─── SOURCE RECORDS ───
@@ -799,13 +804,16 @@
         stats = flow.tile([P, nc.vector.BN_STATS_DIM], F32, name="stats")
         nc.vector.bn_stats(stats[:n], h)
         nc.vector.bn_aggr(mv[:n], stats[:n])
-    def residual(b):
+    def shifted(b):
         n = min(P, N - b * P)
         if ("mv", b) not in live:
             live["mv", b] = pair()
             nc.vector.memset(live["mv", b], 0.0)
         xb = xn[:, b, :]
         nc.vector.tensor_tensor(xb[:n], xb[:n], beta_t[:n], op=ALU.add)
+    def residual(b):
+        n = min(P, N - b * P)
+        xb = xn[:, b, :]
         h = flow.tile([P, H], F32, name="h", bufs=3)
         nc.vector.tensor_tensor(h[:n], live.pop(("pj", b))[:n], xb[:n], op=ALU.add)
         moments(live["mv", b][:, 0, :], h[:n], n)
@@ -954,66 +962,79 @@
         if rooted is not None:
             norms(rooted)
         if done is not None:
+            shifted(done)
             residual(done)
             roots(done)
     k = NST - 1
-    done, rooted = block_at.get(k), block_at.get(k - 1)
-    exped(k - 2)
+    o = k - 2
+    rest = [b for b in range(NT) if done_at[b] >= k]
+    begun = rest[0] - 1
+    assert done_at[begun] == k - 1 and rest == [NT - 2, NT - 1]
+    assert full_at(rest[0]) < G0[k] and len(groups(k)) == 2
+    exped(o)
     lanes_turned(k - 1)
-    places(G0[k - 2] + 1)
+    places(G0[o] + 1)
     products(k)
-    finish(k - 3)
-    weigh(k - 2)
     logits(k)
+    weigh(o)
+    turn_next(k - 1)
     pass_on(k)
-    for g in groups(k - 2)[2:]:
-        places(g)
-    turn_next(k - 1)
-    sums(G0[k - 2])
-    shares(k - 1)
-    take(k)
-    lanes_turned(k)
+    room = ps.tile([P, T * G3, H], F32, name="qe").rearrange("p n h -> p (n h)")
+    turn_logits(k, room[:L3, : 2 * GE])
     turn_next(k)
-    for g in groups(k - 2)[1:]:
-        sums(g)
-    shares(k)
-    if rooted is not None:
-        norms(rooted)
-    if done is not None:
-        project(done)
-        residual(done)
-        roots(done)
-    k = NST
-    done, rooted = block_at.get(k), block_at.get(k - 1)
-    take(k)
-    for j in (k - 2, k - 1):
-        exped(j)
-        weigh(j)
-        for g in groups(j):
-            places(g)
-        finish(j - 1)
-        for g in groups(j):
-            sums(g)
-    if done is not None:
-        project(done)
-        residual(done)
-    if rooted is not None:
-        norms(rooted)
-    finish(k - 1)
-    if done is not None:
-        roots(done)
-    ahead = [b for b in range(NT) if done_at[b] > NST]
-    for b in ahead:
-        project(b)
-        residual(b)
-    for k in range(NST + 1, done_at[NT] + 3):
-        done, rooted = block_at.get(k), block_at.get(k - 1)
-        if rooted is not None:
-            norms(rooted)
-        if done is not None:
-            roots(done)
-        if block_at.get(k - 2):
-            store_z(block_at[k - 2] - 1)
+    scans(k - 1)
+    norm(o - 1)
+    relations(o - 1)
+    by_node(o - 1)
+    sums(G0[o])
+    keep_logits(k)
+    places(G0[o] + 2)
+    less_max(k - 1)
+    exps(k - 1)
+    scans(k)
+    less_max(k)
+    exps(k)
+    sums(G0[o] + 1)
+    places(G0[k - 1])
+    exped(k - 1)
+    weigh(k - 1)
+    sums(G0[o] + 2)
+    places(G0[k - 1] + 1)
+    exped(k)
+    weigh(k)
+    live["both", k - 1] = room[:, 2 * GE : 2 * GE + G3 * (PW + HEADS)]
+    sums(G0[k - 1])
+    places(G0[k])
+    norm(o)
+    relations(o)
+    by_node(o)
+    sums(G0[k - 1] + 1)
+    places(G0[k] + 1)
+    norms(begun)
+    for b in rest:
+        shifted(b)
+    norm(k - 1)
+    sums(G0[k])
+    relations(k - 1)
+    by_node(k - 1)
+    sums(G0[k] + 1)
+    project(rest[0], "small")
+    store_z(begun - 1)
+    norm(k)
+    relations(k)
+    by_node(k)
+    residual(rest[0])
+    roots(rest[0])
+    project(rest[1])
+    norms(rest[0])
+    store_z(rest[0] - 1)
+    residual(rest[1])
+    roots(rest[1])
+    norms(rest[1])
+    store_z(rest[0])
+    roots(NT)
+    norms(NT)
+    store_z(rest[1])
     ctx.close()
───
Retype the records above exactly.

@@ -799,13 +804,16 @@
         stats = flow.tile([P, nc.vector.BN_STATS_DIM], F32, name="stats")
         nc.vector.bn_stats(stats[:n], h)
         nc.vector.bn_aggr(mv[:n], stats[:n])
-    def residual(b):
+    def shifted(b):
         n = min(P, N - b * P)
         if ("mv", b) not in live:
             live["mv", b] = pair()
             nc.vector.memset(live["mv", b], 0.0)
         xb = xn[:, b, :]
         nc.vector.tensor_tensor(xb[:n], xb[:n], beta_t[:n], op=ALU.add)
+    def residual(b):
+        n = min(P, N - b * P)
+        xb = xn[:, b, :]
         h = flow.tile([P, H], F32, name="h", bufs=3)
         nc.vector.tensor_tensor(h[:n], live.pop(("pj", b))[:n], xb[:n], op=ALU.add)
         moments(live["mv", b][:, 0, :], h[:n], n)
@@ -954,66 +962,79 @@
         if rooted is not None:
             norms(rooted)
         if done is not None:
+            shifted(done)
             residual(done)
             roots(done)
     k = NST - 1
-    done, rooted = block_at.get(k), block_at.get(k - 1)
-    exped(k - 2)
+    o = k - 2
+    rest = [b for b in range(NT) if done_at[b] >= k]
+    begun = rest[0] - 1
+    assert done_at[begun] == k - 1 and rest == [NT - 2, NT - 1]
+    assert full_at(rest[0]) < G0[k] and len(groups(k)) == 2
+    exped(o)
     lanes_turned(k - 1)
-    places(G0[k - 2] + 1)
+    places(G0[o] + 1)
     products(k)
-    finish(k - 3)
-    weigh(k - 2)
     logits(k)
+    weigh(o)
+    turn_next(k - 1)
     pass_on(k)
-    for g in groups(k - 2)[2:]:
-        places(g)
-    turn_next(k - 1)
-    sums(G0[k - 2])
-    shares(k - 1)
-    take(k)
-    lanes_turned(k)
+    room = ps.tile([P, T * G3, H], F32, name="qe").rearrange("p n h -> p (n h)")
+    turn_logits(k, room[:L3, : 2 * GE])
     turn_next(k)
-    for g in groups(k - 2)[1:]:
-        sums(g)
-    shares(k)
-    if rooted is not None:
-        norms(rooted)
-    if done is not None:
-        project(done)
-        residual(done)
-        roots(done)
-    k = NST
-    done, rooted = block_at.get(k), block_at.get(k - 1)
-    take(k)
-    for j in (k - 2, k - 1):
-        exped(j)
-        weigh(j)
-        for g in groups(j):
-            places(g)
-        finish(j - 1)
-        for g in groups(j):
-            sums(g)
-    if done is not None:
-        project(done)
-        residual(done)
-    if rooted is not None:
-        norms(rooted)
-    finish(k - 1)
-    if done is not None:
-        roots(done)
-    ahead = [b for b in range(NT) if done_at[b] > NST]
-    for b in ahead:
-        project(b)
-        residual(b)
-    for k in range(NST + 1, done_at[NT] + 3):
-        done, rooted = block_at.get(k), block_at.get(k - 1)
-        if rooted is not None:
-            norms(rooted)
-        if done is not None:
-            roots(done)
-        if block_at.get(k - 2):
-            store_z(block_at[k - 2] - 1)
+    scans(k - 1)
+    norm(o - 1)
+    relations(o - 1)
+    by_node(o - 1)
+    sums(G0[o])
+    keep_logits(k)
+    places(G0[o] + 2)
+    less_max(k - 1)
+    exps(k - 1)
+    scans(k)
+    less_max(k)
+    exps(k)
+    sums(G0[o] + 1)
+    places(G0[k - 1])
+    exped(k - 1)
+    weigh(k - 1)
+    sums(G0[o] + 2)
+    places(G0[k - 1] + 1)
+    exped(k)
+    weigh(k)
+    live["both", k - 1] = room[:, 2 * GE : 2 * GE + G3 * (PW + HEADS)]
+    sums(G0[k - 1])
+    places(G0[k])
+    norm(o)
+    relations(o)
+    by_node(o)
+    sums(G0[k - 1] + 1)
+    places(G0[k] + 1)
+    norms(begun)
+    for b in rest:
+        shifted(b)
+    norm(k - 1)
+    sums(G0[k])
+    relations(k - 1)
+    by_node(k - 1)
+    sums(G0[k] + 1)
+    project(rest[0], "small")
+    store_z(begun - 1)
+    norm(k)
+    relations(k)
+    by_node(k)
+    residual(rest[0])
+    roots(rest[0])
+    project(rest[1])
+    norms(rest[0])
+    store_z(rest[0] - 1)
+    residual(rest[1])
+    roots(rest[1])
+    norms(rest[1])
+    store_z(rest[0])
+    roots(NT)
+    norms(NT)
+    store_z(rest[1])
     ctx.close()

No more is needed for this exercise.